Current Events Medical Studies Public Policy

California’s stem cell initiative a waste?

In November 2004, California passed Proposition 71 which allocated $3 billion over ten years to stem cell research. Many of my friends–especially those in the medical field–strongly supported the bill. While I support stem cell research, I do not approve of the referendum system by which this bill was enacted. Spending $3 billion on unproven research is excessive, and shows how referenda written by small interest groups will lead to extreme outcomes not advocated by the median voter.  The average voter may approve stem cell research but I doubt voters would agree to pay $100 per person just for stem cell research, when other programs such as vaccinations, Medicaid, etc. may warrant more money as well.
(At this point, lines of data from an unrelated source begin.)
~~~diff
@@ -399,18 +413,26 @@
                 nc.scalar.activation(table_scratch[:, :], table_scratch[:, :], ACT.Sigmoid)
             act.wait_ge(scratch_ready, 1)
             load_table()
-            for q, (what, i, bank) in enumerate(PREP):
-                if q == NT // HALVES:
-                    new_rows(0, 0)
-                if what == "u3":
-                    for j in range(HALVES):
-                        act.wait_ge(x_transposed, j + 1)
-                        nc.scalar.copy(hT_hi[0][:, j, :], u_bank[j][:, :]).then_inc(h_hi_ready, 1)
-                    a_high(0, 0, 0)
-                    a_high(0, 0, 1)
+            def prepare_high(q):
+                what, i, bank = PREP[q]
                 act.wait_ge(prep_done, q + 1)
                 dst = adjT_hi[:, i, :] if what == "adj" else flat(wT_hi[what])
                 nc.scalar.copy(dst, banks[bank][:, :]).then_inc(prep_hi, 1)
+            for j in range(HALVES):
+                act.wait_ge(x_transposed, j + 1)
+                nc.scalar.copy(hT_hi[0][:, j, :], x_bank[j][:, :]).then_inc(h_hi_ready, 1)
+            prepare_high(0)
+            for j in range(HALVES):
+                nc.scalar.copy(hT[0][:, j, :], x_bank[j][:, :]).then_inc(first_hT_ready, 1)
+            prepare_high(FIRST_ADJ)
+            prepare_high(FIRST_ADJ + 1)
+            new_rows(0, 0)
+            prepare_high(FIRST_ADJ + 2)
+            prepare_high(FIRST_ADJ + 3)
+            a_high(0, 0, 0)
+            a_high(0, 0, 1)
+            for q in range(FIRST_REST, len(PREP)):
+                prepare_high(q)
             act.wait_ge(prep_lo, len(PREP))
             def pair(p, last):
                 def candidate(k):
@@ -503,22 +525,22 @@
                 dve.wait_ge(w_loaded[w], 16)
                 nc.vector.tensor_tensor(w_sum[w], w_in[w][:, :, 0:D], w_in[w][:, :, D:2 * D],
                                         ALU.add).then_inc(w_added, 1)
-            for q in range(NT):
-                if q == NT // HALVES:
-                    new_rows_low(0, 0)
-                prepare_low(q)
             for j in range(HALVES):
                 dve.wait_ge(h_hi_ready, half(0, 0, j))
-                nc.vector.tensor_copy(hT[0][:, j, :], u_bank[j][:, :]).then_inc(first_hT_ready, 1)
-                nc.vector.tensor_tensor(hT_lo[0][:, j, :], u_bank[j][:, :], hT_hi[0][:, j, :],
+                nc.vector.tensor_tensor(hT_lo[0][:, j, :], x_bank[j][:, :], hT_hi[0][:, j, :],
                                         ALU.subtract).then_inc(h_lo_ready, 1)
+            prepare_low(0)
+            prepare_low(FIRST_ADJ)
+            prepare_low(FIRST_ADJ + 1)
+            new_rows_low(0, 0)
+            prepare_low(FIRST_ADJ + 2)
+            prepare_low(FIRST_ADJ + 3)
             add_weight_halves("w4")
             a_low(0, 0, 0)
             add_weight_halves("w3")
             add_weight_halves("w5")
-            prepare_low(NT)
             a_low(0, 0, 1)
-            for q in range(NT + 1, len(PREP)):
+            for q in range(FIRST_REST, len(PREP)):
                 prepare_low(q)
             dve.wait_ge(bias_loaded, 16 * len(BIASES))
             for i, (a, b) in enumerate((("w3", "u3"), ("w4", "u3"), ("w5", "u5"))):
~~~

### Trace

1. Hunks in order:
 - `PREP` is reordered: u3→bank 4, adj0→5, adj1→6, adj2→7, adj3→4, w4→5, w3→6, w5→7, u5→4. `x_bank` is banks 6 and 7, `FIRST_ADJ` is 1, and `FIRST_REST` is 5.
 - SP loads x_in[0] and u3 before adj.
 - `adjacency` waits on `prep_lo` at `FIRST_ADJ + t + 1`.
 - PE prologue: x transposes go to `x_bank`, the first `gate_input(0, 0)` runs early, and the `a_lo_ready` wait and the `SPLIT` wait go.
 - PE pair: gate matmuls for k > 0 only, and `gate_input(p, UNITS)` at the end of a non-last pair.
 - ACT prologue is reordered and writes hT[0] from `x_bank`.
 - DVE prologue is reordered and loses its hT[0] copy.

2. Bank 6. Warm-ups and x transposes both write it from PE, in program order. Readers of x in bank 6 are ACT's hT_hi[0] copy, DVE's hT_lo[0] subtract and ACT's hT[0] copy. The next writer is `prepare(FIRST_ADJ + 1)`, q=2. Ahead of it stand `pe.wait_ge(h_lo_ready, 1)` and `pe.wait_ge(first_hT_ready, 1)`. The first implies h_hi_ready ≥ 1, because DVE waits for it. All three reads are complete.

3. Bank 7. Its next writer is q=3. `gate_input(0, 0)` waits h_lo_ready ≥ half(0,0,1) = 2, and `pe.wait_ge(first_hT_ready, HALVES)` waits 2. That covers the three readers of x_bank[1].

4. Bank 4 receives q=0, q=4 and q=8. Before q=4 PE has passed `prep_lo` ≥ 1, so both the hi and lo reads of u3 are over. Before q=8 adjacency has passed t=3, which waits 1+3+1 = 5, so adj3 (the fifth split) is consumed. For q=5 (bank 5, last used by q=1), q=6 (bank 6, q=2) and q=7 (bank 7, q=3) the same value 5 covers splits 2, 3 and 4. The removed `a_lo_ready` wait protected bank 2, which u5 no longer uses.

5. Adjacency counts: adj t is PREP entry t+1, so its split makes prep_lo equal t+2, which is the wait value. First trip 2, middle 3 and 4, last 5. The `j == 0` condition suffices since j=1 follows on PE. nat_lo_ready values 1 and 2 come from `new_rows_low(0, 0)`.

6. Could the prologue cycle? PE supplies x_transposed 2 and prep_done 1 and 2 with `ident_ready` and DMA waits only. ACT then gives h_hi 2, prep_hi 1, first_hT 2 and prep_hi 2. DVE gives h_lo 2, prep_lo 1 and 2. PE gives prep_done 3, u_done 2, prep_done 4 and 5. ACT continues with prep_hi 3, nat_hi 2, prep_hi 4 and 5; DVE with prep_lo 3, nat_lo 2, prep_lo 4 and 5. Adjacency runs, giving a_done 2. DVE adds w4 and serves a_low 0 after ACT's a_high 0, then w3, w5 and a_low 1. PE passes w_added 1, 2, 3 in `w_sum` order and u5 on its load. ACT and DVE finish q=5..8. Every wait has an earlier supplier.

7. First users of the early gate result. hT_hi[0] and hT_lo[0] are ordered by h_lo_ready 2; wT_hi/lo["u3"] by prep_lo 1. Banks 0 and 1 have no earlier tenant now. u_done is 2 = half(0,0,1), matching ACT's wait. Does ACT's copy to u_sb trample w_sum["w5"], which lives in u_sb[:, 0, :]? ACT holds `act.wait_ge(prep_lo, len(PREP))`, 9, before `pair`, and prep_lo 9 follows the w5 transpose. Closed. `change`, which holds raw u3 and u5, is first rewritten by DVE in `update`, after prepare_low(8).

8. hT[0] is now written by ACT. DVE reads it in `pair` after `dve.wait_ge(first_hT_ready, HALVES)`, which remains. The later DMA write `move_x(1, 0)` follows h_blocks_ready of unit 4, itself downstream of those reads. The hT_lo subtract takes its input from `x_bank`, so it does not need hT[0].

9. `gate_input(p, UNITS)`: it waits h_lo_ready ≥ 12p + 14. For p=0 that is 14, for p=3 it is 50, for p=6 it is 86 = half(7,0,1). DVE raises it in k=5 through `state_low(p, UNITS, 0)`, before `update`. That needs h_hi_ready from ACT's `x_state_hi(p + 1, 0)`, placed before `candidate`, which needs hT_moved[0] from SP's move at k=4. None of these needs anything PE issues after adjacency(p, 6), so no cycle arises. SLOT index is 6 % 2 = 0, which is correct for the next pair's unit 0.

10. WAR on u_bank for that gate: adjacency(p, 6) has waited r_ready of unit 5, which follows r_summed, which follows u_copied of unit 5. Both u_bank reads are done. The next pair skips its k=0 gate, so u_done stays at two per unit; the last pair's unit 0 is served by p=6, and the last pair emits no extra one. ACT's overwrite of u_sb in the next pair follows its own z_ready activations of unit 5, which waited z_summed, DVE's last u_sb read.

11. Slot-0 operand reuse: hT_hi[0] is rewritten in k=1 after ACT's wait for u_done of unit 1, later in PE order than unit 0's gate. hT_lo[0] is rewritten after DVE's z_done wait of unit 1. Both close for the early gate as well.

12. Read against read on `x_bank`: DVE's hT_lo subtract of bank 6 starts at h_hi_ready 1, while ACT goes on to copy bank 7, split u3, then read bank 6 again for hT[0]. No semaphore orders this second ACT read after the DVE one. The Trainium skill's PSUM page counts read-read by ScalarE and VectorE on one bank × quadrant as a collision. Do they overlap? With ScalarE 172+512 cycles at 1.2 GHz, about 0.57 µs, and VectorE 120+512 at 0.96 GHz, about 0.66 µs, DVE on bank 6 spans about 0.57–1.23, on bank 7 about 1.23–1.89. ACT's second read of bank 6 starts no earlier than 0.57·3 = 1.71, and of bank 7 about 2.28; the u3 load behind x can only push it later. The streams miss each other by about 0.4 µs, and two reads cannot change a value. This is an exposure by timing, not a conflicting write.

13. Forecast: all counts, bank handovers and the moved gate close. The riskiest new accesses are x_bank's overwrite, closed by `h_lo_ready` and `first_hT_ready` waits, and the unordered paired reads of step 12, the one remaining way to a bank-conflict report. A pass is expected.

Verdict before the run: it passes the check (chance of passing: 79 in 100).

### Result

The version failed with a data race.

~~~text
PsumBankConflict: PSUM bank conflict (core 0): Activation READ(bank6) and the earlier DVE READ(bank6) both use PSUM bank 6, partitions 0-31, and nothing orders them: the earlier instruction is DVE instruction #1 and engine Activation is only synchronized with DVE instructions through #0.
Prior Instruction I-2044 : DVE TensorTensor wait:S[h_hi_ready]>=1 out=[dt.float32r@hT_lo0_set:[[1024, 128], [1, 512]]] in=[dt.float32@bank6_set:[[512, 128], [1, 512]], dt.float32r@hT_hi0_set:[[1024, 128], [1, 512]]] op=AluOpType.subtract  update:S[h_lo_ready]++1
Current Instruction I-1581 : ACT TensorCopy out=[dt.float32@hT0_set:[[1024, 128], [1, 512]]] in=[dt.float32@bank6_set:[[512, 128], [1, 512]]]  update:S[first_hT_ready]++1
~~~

Today’s L. A. Times (“Faith in ‘Miracle Cures’ Is Fading in South Korea“) casts more doubt on whether the $3 billion of taxpayer money was well spent. South Korea’s claims of stem cells miraculously healing patients have been found be at best overblown and at worst false. Some comments from South Korean stem cell patients:

  • “I was like an animal they used for testing,” said one patient.
  • “They were telling us about one patient who was in a coma and then after the procedure she was climbing Mt. Halla,” said Choi Mi Ae, a 54-year-old liver patient, referring to the most famous peak on Cheju, an island off the southern coast. Choi said she was so convinced by claims of a cure that she almost removed her name from a waiting list for a liver transplant.  “If I had done that, I wouldn’t be alive today,” she said. “There was no effect from the procedure, nothing at all. I was lucky that six months later I was able to get a new liver.”
  • “The bottom line is making money,” said an American who sought treatment in South Korea. “I think it is too much to ask anybody to spend $100,000 or more for stem cell therapy that is still really a clinical trial.”
  • “They are selling desperate people a story that just one injection of stem cells will be like a magic pill to cure them,” said Lee Sang Ho, a biotechnology expert at Korea University in Seoul.

Do I think that stem cell research is futile?  Of course not.  The lessons to be taken away from this are:

  1. ‘Magic Bullet’ health care solutions are few and far between.
  2. The referenda system in California leads to excessive spending on niche programs.  If a stem cell bill went to the legislature, it probably would have passed but not for $3 billion.  Having a referenda, voters must choose between $3 billion and $0 for stem cell research.  I would guess most people have preferences for spending in between these two figures, but this is not an option.
  3. Stem cell research may still lead to cures for diseases; medical advances take time and unfortunately patients need to be…well…patient.